Cumpre mencionar, aliás, que esses indivíduos se apresentavam com um tônus peculiar aos de sua classe: porte ereto, decididos, os mais velhos usando bigodes retilíneos ou à la Kaiser, com as pontas viradas para cima. Os cabelos primorosamente penteados com fixadores franceses, norte-americanos ou argentinos – era famoso um produto portenho chamado Gomina –, formando uma espécie de capacete lustroso sobre a cabeça. Poucos dividiam o cabelo ao meio, muitos o penteavam inteiramente para trás, outros faziam uma risca de lado. Em qualquer desses estilos, o cabelo era sempre rigorosamente engominado.

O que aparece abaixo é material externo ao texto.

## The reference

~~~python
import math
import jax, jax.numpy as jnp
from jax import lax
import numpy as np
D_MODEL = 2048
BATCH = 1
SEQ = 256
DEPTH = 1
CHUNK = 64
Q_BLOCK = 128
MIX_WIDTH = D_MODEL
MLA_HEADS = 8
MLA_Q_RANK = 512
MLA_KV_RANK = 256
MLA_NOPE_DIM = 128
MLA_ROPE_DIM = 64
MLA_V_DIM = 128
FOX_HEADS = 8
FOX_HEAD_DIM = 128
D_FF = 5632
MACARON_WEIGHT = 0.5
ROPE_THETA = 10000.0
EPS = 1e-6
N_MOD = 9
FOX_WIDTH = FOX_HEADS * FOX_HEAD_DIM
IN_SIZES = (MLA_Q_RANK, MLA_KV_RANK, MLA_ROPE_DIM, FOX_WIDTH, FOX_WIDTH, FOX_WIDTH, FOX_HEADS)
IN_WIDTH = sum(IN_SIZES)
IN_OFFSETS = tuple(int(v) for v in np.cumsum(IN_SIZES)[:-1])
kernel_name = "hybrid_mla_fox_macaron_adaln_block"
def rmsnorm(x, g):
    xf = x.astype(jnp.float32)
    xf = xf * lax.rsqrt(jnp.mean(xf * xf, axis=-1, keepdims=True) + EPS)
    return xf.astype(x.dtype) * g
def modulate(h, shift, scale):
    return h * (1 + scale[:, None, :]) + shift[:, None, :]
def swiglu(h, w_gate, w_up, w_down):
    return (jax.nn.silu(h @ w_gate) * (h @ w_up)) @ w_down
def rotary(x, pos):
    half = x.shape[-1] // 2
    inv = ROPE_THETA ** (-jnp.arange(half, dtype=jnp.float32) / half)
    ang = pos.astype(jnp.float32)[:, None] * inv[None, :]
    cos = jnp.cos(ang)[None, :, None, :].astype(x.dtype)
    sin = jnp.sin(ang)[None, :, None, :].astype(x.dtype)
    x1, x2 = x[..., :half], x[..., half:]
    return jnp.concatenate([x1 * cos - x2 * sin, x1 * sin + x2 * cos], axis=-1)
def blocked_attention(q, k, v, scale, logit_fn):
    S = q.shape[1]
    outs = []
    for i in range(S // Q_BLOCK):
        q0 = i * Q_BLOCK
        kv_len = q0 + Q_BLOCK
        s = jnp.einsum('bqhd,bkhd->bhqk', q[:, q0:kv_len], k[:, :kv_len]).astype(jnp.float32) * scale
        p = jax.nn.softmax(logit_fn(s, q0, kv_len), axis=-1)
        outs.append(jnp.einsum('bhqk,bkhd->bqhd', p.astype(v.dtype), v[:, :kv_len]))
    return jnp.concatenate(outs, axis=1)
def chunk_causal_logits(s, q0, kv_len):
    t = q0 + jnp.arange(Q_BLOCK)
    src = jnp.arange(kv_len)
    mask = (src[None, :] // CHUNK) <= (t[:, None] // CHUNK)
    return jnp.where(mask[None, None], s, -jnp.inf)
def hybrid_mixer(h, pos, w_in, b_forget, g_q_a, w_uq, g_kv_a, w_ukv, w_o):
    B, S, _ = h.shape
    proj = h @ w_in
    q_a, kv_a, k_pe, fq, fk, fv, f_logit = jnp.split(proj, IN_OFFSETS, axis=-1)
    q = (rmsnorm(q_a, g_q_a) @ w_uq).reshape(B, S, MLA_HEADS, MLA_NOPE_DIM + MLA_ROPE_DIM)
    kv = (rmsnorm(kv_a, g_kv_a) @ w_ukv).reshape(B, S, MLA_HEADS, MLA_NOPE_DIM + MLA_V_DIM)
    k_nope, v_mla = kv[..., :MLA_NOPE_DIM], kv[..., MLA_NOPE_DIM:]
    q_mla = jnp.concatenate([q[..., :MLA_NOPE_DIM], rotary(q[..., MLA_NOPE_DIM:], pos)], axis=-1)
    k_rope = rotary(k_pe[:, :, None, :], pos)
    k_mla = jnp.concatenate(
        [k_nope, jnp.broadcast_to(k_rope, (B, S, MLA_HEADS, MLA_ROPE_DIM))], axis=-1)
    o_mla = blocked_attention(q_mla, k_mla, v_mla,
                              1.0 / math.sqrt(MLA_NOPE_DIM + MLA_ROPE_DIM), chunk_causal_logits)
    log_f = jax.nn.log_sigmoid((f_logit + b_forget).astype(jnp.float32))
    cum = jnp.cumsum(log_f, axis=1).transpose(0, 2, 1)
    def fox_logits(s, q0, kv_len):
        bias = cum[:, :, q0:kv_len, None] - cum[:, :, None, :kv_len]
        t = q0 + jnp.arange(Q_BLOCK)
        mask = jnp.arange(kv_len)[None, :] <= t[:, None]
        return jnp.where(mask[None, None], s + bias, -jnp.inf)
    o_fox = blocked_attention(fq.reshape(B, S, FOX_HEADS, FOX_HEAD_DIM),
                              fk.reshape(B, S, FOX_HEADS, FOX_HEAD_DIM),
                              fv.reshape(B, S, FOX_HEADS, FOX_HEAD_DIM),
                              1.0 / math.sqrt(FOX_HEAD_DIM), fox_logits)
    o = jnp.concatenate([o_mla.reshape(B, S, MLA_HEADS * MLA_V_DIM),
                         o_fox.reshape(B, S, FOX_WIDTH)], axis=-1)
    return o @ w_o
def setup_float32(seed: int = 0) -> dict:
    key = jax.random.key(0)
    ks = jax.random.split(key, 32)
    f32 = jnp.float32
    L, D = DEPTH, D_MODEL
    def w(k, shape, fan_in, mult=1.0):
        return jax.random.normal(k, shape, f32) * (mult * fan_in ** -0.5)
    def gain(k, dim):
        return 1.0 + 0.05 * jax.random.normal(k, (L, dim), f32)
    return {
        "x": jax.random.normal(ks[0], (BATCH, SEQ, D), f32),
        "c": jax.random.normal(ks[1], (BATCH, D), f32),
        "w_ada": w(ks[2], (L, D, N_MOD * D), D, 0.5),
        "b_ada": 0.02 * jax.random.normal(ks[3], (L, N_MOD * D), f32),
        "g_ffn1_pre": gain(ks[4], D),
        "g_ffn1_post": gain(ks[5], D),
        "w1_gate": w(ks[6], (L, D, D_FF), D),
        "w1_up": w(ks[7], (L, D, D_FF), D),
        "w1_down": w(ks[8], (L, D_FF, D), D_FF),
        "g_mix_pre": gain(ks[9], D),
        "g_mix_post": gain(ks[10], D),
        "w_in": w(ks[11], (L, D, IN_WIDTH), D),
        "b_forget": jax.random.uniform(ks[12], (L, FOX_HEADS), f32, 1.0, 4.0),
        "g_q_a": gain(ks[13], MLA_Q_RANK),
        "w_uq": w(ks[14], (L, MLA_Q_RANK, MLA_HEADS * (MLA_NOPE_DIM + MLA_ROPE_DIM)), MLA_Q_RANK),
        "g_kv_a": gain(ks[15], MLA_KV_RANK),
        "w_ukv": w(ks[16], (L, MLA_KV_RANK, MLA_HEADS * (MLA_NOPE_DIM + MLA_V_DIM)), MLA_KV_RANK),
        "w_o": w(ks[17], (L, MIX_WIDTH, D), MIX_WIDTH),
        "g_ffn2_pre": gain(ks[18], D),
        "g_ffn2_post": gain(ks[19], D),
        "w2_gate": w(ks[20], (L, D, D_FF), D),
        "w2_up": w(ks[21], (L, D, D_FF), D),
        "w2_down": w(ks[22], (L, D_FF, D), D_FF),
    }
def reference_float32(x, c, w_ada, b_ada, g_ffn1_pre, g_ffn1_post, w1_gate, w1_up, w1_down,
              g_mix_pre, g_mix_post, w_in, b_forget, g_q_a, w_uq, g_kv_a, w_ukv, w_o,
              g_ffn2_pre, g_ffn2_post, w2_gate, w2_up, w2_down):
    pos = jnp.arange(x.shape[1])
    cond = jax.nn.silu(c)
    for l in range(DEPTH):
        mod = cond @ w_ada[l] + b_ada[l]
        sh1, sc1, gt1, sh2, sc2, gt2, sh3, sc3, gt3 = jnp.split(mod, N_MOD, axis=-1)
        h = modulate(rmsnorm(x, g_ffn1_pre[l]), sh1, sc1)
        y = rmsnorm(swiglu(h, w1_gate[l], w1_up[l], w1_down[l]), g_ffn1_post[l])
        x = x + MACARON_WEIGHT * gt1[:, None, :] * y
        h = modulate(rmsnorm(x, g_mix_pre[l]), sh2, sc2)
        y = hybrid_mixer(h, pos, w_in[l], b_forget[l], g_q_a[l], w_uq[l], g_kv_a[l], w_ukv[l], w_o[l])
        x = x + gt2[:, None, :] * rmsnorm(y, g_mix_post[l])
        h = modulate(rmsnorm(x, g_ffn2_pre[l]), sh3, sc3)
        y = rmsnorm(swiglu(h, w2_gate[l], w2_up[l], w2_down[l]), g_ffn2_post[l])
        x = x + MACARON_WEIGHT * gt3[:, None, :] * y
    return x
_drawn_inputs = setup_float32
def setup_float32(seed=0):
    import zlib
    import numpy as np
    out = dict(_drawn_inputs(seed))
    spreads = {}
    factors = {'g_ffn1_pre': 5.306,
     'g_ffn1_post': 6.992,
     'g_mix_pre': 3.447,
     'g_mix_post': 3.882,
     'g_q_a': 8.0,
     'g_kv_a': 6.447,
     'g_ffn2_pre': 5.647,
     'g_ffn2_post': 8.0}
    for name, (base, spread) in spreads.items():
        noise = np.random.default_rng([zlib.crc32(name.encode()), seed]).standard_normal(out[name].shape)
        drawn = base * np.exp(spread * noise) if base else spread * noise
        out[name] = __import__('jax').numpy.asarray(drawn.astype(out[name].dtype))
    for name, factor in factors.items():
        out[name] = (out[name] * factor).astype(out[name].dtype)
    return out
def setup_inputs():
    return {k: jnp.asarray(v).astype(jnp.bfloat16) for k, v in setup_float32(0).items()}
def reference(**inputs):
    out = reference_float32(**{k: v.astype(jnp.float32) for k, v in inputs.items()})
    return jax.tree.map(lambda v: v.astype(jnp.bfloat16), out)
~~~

Essa forma de se cuidar estava de acordo com os atores de cinema hollywoodianos, os quais ditavam a moda no tempo. E o perfil dos homens era bastante varonil, mesmo dos mais moços, que ora usavam bigode, ora não, conforme as tendências em voga. Estas, é claro, variavam: houve o período dos bigodes pequenos e ralos, horrendos, estendendo-se ao longo do beiço superior, sem subir até o nariz; já segundo costume diverso, o bigode era cultivado como um tufo, algo à la Hitler, outras vezes à la Adolphe Menjou (artista do cinema americano que bancava o aristocrata francês decadente), com um tufo grande e pontas compridas, considerado distinto.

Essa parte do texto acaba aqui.